Even the proud Spellswords, those who believed themselves avatars of the Crucible’s will, staggered, shielding their eyes against the inferno.
Many turned to their captains, demanding answers that did not exist.
"What is this sorcery?!" one howled, clutching at the charred remains of a comrade. "It is not magic! It is something else, something worse!"
Another shell slammed into the center of a battalion, the explosion lifting an entire block of men off their feet and leaving nothing but a smoking pit.
Some officers tried to rally, calling for a charge, but their words were drowned by the thunder of Caedrion’s barrage.
Each gun fired in rhythm, relentless, mechanical, inexorable. Ten shells a minute. A storm of iron the like of which the world had never seen.

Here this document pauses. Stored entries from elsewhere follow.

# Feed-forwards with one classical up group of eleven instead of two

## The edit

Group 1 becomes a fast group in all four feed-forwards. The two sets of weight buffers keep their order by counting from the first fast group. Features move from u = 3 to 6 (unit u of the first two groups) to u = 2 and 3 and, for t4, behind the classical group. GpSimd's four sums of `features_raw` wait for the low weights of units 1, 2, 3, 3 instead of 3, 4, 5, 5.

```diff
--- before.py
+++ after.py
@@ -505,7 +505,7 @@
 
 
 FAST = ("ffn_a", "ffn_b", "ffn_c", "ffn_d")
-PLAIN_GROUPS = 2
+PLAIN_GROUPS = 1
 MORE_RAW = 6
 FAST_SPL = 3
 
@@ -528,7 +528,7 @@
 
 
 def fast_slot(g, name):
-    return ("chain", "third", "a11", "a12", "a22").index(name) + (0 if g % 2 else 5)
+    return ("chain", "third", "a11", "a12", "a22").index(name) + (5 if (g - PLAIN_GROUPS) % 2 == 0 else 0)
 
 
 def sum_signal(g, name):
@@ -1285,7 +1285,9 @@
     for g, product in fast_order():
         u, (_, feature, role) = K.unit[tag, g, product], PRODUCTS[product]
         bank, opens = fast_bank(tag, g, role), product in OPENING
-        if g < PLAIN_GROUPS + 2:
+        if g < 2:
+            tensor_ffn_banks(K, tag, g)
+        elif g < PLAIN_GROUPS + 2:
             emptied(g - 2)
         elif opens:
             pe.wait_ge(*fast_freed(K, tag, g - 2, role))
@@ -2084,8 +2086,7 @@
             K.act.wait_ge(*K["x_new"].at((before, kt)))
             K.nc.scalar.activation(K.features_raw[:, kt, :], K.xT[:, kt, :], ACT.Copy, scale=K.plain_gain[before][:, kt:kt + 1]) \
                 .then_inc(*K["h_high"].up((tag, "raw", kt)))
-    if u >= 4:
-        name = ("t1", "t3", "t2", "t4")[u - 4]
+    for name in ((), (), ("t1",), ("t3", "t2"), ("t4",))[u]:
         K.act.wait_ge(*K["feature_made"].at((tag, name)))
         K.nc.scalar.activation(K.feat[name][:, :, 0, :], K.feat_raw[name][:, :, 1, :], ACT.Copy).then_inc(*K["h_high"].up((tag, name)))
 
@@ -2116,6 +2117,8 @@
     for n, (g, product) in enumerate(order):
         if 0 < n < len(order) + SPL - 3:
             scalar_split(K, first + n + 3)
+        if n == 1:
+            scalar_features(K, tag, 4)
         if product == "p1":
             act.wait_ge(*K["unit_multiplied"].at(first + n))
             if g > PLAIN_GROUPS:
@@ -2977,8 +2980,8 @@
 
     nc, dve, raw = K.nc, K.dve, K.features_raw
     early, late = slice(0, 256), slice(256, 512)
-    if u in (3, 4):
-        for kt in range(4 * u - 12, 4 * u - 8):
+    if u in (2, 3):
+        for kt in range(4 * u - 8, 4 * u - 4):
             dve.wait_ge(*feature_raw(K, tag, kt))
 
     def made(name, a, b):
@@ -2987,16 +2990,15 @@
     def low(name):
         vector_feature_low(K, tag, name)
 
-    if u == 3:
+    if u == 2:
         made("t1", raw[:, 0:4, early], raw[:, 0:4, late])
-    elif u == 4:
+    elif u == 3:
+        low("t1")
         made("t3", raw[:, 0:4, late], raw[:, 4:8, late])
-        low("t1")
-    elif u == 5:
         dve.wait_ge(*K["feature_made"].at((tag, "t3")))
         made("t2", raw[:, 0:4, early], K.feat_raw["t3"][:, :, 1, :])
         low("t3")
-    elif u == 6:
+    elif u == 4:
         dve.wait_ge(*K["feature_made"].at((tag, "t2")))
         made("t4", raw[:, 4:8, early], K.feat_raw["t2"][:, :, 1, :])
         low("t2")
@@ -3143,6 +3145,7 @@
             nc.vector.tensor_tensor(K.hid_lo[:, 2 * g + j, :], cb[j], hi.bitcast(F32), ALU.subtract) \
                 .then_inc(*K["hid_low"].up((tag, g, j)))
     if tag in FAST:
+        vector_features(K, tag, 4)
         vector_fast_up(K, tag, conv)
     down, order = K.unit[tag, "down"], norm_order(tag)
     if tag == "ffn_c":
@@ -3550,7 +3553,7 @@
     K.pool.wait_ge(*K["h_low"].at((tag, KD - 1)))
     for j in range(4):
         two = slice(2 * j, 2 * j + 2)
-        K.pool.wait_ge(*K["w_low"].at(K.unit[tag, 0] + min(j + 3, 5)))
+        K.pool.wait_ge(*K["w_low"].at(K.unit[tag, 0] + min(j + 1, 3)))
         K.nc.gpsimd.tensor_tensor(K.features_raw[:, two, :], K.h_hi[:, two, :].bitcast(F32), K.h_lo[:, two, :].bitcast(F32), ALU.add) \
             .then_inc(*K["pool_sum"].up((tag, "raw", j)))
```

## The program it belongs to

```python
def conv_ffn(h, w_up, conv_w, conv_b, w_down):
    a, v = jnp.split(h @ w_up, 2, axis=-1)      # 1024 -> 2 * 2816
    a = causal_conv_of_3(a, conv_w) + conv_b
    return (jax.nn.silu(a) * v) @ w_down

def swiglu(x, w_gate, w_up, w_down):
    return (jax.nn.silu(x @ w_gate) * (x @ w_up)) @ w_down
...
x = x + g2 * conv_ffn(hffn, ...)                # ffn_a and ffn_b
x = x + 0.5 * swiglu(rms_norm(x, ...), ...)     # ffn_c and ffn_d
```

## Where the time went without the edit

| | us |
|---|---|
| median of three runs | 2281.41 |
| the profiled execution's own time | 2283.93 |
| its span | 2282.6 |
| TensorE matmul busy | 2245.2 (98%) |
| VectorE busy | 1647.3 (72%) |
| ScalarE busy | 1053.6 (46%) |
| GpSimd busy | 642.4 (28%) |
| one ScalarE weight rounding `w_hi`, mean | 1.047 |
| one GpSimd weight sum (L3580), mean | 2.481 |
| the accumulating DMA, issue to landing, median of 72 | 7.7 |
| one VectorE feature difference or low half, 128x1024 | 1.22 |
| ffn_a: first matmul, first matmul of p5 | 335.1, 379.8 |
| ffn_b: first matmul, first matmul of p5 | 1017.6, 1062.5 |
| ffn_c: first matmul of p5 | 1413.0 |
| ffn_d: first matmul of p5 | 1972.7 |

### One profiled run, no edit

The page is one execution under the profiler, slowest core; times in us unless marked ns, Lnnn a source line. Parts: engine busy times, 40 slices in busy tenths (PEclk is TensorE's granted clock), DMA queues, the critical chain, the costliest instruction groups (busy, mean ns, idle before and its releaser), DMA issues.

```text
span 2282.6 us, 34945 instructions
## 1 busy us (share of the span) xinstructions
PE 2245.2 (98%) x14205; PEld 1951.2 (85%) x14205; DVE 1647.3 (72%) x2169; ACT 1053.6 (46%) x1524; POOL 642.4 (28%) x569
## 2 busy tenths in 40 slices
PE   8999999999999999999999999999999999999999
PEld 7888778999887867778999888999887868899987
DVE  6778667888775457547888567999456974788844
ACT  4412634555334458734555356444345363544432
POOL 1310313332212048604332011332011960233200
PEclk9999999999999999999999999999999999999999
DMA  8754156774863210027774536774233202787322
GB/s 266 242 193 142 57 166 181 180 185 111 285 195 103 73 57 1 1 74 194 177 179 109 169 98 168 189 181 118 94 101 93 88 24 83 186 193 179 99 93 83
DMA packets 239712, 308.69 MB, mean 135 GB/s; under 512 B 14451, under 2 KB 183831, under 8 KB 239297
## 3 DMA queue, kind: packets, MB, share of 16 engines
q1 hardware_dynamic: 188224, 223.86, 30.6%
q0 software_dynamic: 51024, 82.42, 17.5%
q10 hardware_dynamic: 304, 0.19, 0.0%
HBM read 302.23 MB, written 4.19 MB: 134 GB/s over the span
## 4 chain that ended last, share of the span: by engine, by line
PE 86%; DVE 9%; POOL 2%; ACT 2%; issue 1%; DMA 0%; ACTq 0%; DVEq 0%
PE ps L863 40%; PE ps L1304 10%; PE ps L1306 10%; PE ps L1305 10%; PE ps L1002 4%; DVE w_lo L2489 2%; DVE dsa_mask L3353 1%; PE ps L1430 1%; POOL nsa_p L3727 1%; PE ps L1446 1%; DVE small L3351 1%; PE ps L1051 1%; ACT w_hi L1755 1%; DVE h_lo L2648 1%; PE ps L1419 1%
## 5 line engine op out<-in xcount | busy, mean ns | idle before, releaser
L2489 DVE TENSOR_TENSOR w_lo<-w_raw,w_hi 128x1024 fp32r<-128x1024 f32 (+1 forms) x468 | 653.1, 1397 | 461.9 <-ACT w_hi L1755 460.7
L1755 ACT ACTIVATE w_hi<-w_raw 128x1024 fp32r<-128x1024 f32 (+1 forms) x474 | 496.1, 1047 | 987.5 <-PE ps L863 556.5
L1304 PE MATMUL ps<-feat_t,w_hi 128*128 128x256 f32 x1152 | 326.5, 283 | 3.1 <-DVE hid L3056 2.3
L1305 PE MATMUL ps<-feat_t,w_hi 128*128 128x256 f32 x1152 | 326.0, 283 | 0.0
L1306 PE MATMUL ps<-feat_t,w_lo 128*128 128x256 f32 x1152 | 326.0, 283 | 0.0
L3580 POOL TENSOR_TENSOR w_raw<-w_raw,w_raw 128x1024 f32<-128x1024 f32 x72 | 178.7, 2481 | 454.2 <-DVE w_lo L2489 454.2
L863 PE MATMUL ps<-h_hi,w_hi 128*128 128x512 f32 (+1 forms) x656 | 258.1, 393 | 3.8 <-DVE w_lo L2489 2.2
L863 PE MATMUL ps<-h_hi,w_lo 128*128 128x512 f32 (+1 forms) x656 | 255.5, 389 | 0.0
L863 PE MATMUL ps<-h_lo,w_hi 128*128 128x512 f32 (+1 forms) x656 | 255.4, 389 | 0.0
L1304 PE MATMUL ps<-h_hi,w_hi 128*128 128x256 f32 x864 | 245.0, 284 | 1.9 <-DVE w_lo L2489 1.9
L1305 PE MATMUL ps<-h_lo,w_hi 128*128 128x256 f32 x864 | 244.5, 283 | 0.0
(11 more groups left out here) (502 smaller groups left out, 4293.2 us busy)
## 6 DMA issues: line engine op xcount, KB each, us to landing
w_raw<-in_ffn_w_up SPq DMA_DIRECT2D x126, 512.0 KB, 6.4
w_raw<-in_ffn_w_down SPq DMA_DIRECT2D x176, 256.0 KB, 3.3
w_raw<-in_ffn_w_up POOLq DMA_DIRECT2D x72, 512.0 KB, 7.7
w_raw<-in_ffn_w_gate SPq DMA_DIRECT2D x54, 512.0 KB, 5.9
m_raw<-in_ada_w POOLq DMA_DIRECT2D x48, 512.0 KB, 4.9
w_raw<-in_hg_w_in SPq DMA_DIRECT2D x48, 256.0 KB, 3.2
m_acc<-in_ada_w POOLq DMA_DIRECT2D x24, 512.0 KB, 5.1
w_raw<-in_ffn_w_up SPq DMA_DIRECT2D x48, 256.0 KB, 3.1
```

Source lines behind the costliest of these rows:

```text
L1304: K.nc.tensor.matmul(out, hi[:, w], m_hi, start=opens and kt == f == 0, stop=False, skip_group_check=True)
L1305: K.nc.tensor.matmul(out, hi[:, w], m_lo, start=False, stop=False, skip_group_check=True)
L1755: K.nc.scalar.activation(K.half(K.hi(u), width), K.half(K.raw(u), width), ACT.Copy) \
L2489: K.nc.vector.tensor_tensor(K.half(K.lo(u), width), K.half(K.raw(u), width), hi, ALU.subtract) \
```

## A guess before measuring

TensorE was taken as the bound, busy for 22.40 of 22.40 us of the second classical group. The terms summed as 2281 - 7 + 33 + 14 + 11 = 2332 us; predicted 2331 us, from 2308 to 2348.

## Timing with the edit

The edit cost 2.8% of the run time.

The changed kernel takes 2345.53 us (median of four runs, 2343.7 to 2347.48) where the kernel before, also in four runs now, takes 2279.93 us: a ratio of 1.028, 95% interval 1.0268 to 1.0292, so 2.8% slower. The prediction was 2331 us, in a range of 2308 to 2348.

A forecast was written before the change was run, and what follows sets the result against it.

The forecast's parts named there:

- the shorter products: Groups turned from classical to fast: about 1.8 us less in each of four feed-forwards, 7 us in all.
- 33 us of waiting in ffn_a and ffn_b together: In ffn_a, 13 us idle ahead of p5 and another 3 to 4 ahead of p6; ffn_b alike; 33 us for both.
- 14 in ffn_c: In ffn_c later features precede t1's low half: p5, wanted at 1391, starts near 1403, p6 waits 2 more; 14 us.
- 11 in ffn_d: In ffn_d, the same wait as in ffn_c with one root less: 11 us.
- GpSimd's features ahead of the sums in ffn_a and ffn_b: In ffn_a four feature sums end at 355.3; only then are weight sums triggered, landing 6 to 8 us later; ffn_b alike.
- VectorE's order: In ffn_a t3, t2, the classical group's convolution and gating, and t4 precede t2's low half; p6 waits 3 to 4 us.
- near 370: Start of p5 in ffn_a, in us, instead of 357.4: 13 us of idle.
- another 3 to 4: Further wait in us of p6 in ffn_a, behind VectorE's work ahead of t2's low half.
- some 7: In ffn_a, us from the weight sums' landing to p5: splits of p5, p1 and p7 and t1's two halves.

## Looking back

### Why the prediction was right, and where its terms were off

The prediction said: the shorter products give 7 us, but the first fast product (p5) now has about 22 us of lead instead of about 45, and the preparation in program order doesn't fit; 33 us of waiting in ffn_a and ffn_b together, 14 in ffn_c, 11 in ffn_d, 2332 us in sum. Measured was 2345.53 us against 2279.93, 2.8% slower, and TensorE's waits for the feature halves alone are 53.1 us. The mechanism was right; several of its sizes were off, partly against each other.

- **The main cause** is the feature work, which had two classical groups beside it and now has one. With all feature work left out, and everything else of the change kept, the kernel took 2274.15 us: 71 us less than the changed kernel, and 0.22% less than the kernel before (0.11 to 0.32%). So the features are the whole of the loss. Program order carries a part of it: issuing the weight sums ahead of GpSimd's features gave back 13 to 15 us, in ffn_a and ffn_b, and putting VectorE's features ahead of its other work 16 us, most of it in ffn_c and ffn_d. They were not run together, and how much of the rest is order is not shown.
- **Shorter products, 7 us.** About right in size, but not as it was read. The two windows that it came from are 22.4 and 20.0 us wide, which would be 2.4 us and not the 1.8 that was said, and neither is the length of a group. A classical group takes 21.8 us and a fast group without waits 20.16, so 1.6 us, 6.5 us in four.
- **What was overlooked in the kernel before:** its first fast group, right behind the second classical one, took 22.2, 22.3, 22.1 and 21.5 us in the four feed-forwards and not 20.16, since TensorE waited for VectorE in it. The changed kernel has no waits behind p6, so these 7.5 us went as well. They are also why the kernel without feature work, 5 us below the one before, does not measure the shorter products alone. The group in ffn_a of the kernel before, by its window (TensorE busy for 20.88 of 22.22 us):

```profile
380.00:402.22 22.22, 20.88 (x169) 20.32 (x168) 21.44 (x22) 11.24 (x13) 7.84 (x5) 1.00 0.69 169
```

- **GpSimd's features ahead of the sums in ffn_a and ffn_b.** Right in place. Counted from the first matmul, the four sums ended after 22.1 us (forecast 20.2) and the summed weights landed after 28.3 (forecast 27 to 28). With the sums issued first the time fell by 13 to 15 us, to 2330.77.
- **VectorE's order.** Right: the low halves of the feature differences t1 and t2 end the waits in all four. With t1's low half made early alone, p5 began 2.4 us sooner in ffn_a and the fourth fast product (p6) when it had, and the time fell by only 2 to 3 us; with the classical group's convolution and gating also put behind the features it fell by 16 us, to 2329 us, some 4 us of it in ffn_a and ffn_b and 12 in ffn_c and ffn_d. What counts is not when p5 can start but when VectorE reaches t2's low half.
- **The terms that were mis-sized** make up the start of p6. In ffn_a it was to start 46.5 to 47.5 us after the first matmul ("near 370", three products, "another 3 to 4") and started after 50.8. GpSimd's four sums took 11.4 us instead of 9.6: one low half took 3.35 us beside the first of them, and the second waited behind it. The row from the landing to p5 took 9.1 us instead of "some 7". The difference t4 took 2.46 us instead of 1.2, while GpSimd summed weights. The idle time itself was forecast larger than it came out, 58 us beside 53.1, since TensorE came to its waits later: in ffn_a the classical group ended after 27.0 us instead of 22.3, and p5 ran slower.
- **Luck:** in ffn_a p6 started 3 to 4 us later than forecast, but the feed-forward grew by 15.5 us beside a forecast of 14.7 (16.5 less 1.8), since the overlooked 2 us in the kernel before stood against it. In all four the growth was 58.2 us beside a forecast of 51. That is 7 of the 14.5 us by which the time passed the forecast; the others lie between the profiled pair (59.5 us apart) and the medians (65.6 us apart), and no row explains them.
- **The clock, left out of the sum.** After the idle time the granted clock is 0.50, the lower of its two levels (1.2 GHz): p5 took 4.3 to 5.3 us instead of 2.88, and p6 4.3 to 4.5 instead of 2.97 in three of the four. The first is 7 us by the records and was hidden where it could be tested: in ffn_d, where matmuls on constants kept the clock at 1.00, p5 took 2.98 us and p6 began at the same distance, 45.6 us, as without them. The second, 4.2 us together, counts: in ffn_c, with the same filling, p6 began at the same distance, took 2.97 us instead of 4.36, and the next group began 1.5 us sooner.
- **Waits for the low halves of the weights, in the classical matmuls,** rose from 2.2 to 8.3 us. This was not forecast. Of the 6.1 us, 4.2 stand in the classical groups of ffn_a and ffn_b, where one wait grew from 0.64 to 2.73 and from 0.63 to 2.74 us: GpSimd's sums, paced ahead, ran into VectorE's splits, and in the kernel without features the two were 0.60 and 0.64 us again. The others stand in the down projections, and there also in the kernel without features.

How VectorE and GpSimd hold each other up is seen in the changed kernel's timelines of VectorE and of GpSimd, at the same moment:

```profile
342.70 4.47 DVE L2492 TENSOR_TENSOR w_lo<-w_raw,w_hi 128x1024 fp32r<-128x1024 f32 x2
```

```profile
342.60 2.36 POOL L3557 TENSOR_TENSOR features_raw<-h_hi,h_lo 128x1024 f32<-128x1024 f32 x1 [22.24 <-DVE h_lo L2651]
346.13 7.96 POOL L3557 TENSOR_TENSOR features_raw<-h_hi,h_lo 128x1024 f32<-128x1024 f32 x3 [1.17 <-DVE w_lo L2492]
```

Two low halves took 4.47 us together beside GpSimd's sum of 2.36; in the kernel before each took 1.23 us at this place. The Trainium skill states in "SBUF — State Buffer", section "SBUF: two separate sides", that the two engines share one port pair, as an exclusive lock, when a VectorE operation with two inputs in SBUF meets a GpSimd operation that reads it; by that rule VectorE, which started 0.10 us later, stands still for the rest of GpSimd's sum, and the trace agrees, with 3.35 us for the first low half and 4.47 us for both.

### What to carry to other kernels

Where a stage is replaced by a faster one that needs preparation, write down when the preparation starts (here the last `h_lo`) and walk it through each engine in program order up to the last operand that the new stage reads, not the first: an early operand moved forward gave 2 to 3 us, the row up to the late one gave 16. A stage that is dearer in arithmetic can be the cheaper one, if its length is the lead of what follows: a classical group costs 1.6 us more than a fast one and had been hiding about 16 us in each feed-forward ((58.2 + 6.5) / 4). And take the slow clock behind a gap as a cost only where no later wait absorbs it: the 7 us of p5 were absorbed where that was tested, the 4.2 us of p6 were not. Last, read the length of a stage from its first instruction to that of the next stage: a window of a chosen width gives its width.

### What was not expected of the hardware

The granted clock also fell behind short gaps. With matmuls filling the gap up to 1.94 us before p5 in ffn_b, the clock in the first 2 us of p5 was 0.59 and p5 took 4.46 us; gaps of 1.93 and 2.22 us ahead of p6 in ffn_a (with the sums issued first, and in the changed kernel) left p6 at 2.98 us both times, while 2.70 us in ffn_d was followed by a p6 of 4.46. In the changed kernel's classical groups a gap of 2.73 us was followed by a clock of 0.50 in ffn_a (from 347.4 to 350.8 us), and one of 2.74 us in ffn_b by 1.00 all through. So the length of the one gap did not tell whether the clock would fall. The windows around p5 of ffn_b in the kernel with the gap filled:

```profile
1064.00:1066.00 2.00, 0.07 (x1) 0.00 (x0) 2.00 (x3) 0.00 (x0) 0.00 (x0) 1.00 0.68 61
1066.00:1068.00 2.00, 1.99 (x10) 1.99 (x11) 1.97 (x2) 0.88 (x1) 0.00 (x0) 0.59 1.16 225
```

And all the while, Caedrion sat his horse on the distant rise, one gloved hand resting casually on his reins, the other holding his stopwatch.
His expression was calm, detached, almost clinical. To him, this was no battlefield, it was a proving ground.
Within the shattered ranks of House Ignarion’s host, men wept openly.
Some fell to their knees, begging the Crucible for deliverance. Others cast down their arms, retreating in blind terror.
Their commanders shouted and cursed, but the truth was undeniable: they had marched to crush a rebellion, only to find themselves dismantled like playthings.
Dawnhaven’s "toys" were not toys at all. They were gods of thunder, wielded by the hands of men.
And as the next barrage tore into the floundering mass of Ignarion troops, one thought echoed in every survivor’s mind:
The world has changed. And we are not ready for it.